### PROBLEM DESCRIPTION
Gather every line of the entries that includes the word "share".
[[ RECORDED INFORMATION open ]]
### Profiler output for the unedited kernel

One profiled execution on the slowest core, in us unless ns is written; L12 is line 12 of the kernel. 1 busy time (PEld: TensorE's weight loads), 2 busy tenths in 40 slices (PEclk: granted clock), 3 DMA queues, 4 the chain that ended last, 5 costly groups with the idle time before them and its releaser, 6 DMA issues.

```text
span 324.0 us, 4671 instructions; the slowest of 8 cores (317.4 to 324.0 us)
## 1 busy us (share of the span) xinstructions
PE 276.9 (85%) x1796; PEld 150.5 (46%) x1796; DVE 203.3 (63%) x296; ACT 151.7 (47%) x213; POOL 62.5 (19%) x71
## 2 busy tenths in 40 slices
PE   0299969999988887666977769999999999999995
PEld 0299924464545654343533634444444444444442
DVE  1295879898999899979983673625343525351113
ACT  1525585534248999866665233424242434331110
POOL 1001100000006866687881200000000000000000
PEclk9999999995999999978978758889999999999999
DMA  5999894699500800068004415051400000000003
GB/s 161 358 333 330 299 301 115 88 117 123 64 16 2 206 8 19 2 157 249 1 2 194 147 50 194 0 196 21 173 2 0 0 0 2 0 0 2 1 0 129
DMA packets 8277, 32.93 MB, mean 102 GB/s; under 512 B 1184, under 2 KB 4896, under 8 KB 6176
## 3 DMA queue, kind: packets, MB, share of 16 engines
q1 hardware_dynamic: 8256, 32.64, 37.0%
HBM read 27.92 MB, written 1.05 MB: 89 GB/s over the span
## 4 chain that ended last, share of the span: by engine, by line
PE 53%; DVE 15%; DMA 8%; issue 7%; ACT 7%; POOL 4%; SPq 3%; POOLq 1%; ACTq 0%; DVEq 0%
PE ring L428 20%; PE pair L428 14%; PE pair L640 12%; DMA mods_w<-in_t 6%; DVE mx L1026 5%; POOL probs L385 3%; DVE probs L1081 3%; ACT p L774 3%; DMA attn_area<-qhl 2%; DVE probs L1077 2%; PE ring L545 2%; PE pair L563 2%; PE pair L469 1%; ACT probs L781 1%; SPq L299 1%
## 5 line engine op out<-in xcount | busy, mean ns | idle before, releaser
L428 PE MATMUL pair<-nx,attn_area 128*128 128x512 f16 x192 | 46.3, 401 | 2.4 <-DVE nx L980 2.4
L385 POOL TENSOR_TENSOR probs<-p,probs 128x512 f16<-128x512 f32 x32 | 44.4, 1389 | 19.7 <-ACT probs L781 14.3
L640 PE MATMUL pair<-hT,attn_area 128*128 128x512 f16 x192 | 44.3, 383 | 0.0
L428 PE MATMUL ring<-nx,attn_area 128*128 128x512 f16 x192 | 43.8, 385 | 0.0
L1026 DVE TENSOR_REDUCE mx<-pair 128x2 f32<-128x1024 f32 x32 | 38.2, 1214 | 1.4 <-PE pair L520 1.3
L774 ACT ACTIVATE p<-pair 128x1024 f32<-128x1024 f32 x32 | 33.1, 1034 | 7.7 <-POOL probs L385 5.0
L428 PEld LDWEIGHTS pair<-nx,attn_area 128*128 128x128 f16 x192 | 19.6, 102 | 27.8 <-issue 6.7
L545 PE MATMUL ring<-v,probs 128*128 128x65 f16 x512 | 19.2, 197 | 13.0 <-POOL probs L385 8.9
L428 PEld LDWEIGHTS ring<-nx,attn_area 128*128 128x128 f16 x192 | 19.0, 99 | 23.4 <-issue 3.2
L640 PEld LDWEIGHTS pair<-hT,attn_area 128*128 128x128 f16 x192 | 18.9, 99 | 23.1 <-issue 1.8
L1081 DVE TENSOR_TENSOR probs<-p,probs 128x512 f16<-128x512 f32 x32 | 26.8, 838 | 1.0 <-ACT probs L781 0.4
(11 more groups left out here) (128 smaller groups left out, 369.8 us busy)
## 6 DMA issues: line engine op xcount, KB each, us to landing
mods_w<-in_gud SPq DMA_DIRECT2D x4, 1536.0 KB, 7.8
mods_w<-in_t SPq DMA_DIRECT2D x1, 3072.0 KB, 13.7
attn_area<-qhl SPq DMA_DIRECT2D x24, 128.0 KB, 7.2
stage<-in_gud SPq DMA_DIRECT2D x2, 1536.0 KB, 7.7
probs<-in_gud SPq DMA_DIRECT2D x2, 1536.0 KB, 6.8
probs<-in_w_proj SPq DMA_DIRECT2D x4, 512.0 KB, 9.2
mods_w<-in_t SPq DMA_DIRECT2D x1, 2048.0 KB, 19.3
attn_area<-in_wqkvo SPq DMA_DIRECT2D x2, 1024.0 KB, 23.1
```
[[ RECORDED INFORMATION closed ]]
### EXPECTED ANSWER
## 1 busy us (share of the span) xinstructions
## 3 DMA queue, kind: packets, MB, share of 16 engines
## 4 chain that ended last, share of the span: by engine, by line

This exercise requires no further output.